Segment Start: RECORDS SUPPLIED

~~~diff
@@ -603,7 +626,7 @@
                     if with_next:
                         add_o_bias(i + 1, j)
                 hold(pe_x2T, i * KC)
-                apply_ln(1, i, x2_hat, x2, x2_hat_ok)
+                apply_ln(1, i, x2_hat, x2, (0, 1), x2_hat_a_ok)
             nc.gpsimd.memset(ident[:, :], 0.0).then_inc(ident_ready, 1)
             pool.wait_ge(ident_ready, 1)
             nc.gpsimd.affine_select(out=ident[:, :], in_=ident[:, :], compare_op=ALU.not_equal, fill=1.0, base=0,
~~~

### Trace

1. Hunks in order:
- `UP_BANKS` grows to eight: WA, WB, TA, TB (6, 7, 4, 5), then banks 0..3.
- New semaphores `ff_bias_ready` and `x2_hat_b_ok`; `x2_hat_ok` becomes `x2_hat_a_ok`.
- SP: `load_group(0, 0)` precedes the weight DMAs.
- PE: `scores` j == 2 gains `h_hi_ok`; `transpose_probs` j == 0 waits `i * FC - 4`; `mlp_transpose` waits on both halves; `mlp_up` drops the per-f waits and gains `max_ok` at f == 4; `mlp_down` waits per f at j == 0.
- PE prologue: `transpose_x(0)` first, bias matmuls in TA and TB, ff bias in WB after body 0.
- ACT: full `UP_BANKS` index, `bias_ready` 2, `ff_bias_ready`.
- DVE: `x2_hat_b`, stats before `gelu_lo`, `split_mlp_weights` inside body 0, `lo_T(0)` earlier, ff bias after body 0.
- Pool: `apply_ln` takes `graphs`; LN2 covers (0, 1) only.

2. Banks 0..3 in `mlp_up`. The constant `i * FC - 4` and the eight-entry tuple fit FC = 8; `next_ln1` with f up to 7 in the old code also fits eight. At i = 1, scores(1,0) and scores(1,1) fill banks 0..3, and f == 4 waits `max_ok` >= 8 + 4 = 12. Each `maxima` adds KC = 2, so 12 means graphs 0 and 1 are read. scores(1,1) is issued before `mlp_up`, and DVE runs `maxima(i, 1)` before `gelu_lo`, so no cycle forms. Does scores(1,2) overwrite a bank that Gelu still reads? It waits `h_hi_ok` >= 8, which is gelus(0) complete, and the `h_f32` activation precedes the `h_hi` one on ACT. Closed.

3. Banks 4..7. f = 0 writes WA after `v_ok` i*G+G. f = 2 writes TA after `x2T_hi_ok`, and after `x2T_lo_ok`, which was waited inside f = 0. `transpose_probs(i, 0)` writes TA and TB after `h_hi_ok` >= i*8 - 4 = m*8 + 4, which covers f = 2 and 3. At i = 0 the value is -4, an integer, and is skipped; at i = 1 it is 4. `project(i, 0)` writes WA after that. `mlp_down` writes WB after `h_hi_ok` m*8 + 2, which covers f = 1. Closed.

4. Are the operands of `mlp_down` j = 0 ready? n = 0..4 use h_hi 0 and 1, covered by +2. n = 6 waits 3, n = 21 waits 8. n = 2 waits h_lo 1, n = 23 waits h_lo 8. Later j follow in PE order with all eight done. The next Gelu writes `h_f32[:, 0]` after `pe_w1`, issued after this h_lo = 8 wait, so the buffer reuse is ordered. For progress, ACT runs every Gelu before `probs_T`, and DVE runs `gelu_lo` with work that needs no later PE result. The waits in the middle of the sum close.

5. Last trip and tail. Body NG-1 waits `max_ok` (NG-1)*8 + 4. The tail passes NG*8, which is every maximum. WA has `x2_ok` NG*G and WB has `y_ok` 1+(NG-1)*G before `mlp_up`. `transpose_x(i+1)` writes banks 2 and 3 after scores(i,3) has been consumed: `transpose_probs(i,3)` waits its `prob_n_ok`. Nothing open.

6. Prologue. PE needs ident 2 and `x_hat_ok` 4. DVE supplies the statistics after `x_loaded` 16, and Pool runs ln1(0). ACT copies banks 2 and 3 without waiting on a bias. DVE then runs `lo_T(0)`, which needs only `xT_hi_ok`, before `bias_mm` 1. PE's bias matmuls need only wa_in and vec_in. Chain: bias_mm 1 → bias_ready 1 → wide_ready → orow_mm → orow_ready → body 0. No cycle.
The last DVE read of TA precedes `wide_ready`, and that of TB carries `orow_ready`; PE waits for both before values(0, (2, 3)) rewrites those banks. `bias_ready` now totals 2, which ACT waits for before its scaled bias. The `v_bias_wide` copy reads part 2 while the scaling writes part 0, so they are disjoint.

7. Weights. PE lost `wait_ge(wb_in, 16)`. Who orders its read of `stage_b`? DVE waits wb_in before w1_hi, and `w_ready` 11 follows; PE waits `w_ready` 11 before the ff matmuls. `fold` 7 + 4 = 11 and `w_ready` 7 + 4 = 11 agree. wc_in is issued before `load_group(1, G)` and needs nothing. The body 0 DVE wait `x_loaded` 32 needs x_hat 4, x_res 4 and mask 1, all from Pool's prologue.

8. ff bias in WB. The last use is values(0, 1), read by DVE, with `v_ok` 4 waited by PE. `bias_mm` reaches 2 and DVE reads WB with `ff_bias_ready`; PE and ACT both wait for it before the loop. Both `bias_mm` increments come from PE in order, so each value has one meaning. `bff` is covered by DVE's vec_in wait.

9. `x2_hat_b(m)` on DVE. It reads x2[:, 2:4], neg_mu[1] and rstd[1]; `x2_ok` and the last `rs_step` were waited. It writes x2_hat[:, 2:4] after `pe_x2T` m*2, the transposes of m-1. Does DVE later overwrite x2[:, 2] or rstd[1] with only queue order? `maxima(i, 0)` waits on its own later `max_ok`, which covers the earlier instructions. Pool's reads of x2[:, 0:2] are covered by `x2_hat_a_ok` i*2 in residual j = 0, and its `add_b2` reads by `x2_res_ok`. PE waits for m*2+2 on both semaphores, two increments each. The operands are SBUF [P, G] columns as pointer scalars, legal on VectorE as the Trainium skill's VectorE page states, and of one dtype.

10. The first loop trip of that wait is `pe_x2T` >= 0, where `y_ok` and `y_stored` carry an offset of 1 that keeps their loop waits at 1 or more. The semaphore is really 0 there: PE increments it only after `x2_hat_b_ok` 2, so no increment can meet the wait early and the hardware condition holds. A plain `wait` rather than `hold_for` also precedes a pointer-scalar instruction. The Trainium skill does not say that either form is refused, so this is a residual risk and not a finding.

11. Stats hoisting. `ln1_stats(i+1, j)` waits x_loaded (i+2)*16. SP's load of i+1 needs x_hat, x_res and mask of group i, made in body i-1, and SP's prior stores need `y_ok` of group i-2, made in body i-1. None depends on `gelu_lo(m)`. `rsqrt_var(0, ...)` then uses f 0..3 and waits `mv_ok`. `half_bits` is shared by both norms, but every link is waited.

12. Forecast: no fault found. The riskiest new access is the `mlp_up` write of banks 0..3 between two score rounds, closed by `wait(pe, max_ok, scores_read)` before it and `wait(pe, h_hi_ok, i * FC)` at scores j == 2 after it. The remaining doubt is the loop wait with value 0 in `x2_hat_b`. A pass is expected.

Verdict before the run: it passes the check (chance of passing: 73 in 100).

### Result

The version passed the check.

Segment End: RECORDS SUPPLIED

> [TASK TO COMPLETE] Extract the lines above from the one containing "Verdict before the" to the last line, both included, exactly as written.

> [EXERCISE RESPONSE]
Verdict before the run: it passes the check (chance of passing: 73 in 100).

### Result

The version passed the check.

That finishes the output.